Post-APS the army chief has shown true grit and leadership. He has come to be seen as the long-needed commander laying down the foundation of a terror-free Pakistan: he has led our domestic war against terror from the front; he has rallied public opinion to stay the course in this hard fight; he has campaigned with foreign countries to get them behind Pakistan’s anti-terror strategy; he has broken from tradition and begun holding errant generals to account; he appears to understand public mood better than politicos; and ISPR’s par excellence PR campaign makes him picture perfect.

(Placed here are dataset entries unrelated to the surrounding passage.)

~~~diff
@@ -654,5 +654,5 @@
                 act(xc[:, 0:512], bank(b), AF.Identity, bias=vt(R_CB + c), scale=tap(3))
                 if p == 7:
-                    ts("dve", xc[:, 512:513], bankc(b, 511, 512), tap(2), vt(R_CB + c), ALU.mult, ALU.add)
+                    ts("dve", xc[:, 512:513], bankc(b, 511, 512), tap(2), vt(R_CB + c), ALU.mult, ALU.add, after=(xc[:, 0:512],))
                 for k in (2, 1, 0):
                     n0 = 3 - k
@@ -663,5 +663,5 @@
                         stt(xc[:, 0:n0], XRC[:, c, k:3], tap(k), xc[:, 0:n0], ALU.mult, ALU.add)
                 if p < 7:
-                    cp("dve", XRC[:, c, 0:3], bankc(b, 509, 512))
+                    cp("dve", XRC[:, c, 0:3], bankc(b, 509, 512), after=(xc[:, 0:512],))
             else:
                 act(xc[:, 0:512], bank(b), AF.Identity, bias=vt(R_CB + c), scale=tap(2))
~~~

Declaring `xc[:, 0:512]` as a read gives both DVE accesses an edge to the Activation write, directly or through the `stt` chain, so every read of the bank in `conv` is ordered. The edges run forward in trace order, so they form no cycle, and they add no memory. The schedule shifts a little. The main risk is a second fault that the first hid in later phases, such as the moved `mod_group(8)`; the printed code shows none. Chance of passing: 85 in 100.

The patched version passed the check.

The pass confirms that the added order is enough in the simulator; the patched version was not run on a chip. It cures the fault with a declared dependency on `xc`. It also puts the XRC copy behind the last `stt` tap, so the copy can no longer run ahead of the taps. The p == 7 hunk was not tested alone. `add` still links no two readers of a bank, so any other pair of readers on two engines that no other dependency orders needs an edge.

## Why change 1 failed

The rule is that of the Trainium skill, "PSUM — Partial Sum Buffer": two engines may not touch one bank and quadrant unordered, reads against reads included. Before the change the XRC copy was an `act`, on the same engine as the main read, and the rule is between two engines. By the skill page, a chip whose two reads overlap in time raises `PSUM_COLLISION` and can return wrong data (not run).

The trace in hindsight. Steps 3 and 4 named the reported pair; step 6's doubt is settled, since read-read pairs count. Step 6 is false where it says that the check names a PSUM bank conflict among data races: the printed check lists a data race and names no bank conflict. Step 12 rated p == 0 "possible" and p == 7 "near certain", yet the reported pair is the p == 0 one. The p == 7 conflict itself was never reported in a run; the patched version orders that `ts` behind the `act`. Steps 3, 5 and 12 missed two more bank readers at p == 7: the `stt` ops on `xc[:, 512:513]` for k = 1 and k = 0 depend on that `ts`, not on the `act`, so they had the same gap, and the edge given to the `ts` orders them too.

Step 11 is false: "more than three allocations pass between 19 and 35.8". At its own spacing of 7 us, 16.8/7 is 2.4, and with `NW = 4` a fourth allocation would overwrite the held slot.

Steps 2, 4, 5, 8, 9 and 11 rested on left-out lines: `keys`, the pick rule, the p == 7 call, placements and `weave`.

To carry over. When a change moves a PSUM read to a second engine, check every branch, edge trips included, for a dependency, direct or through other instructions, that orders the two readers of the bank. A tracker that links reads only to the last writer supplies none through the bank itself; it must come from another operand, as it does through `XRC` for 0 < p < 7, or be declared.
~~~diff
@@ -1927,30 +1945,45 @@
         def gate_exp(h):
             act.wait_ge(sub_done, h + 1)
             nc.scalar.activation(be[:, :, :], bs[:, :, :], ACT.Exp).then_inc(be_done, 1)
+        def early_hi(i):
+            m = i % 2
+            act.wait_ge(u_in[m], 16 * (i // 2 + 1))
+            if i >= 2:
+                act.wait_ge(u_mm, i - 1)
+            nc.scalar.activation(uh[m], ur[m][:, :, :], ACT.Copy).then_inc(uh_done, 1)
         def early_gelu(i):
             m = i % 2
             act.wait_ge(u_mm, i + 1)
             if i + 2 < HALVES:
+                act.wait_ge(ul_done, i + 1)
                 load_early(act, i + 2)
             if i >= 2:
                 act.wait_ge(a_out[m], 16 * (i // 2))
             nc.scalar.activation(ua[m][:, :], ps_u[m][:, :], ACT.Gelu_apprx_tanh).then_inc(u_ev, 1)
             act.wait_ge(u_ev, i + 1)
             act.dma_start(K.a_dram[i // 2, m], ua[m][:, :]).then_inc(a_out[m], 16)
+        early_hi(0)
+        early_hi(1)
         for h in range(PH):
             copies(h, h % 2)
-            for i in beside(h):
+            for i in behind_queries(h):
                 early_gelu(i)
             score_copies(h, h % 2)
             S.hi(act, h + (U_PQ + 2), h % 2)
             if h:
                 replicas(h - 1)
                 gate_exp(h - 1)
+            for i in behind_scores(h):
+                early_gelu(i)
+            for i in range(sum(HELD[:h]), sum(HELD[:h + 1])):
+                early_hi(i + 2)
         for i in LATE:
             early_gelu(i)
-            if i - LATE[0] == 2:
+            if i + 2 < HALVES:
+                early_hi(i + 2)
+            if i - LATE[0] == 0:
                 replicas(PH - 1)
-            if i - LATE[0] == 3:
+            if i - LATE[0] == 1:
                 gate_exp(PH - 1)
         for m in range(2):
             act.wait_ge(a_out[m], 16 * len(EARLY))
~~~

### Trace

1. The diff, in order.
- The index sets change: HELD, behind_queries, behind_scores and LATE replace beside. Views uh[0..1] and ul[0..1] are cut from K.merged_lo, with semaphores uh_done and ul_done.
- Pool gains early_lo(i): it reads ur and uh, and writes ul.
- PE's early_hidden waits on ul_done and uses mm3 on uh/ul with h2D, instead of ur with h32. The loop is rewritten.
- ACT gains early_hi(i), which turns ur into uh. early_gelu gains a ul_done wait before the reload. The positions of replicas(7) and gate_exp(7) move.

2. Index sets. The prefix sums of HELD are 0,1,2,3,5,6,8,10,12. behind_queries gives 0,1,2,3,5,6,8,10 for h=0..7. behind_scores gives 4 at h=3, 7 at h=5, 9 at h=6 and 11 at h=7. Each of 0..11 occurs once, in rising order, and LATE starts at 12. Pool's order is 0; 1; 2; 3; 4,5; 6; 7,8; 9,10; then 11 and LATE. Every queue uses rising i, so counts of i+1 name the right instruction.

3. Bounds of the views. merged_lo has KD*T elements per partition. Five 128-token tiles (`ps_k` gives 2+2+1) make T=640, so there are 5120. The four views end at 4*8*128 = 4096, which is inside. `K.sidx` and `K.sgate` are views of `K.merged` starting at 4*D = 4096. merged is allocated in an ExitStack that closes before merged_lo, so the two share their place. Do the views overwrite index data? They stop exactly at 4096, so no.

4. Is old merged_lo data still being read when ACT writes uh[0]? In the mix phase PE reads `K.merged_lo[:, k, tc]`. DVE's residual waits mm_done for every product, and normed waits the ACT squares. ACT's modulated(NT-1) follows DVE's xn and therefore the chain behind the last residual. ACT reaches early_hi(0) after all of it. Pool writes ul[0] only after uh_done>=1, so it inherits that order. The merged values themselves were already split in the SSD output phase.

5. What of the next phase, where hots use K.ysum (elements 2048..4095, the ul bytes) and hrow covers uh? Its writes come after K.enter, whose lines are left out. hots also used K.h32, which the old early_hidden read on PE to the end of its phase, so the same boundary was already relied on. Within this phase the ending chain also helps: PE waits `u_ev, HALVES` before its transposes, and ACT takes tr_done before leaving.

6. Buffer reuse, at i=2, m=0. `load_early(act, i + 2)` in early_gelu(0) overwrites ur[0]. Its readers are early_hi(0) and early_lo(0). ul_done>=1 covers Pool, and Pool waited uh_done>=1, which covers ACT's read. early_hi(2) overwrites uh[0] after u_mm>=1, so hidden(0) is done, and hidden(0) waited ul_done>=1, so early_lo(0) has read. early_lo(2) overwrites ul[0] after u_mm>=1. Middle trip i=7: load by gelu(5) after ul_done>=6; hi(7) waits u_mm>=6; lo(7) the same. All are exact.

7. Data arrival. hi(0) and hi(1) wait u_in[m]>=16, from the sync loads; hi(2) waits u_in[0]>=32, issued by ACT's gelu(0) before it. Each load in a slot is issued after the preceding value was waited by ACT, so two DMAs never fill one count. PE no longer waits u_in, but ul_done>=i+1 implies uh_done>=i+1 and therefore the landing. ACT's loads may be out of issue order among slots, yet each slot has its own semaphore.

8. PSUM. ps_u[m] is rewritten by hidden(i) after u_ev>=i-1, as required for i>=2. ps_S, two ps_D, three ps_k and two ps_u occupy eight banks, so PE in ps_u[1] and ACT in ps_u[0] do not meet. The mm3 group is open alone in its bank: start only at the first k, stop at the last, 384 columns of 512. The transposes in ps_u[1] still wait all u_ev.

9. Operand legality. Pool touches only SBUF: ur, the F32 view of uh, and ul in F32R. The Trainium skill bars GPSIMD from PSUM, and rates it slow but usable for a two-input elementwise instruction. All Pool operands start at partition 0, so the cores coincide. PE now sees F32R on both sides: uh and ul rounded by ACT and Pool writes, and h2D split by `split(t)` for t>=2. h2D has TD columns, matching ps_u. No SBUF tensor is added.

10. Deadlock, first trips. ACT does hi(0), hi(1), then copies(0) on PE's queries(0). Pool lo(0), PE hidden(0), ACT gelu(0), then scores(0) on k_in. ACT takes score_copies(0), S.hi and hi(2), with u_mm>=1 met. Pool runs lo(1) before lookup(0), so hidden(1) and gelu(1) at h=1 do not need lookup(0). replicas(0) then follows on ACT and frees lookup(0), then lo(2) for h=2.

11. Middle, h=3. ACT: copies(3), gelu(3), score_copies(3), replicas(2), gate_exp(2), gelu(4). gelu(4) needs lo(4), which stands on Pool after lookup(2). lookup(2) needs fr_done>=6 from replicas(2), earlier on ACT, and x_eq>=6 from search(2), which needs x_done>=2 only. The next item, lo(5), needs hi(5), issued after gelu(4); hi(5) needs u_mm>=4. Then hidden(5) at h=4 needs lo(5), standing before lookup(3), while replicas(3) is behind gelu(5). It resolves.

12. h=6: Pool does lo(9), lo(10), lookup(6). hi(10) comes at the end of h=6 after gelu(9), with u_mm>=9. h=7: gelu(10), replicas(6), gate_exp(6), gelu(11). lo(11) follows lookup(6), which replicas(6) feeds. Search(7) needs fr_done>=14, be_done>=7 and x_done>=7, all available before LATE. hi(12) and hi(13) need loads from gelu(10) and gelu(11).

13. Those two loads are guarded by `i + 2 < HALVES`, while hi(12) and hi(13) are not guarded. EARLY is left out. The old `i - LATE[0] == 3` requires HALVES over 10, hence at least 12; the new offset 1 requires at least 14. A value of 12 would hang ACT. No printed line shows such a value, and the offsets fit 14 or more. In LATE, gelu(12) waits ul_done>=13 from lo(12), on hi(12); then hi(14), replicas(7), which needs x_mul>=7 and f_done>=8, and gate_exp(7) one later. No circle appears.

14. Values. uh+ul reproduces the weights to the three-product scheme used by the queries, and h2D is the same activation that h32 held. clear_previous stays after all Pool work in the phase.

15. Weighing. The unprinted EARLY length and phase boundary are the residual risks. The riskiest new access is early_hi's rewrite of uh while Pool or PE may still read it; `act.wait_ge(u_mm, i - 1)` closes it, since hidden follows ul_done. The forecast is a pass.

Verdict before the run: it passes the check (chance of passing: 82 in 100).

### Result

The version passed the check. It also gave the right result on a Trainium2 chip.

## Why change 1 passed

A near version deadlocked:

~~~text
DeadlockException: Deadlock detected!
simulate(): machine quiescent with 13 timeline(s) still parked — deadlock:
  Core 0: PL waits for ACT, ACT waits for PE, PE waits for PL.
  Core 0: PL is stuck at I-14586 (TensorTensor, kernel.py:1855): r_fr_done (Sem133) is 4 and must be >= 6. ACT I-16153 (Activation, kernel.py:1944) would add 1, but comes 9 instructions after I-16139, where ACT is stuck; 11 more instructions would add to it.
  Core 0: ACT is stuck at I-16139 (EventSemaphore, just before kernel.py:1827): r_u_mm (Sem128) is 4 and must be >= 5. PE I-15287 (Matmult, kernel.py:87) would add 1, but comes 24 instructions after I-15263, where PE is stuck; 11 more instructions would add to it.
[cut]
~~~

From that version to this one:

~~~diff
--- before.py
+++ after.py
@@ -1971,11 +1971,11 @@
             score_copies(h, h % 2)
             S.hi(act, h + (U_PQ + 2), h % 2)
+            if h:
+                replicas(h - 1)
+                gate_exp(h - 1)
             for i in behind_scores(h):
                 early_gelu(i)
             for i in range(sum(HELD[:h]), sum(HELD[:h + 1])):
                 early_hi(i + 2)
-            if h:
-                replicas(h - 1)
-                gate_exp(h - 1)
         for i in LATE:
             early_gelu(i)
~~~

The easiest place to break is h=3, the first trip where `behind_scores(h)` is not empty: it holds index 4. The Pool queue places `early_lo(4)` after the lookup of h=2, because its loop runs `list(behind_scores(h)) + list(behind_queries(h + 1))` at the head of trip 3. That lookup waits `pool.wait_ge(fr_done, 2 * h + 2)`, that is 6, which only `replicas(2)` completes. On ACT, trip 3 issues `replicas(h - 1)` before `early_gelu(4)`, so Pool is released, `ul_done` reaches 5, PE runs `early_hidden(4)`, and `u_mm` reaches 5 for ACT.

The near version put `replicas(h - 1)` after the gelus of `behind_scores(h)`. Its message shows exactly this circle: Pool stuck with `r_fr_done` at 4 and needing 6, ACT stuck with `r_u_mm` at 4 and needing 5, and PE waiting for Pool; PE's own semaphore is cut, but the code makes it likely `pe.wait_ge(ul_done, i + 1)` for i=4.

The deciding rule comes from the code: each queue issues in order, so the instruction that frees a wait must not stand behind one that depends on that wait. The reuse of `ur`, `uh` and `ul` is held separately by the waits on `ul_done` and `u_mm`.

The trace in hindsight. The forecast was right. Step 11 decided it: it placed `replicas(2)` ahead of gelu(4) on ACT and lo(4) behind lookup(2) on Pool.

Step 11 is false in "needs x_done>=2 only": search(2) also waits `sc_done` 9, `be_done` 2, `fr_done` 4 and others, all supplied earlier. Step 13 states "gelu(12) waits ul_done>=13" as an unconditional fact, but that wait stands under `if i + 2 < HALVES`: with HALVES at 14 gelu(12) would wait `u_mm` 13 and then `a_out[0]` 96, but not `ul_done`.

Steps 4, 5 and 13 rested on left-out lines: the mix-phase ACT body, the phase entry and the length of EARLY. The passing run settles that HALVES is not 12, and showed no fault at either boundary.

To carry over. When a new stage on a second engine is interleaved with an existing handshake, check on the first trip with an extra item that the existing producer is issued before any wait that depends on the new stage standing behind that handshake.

As the army chief enters the final year of his term, it is time to raise his guard against vanity, ambition and sycophancy. This is the time to ensure that the military leadership he leaves behind stays with the National Action Plan he has authored and promotes the newly minted self-accountability drive within the military. This is a time to begin succession planning, think about his legacy and be very weary of those who tell him that he is indispensible.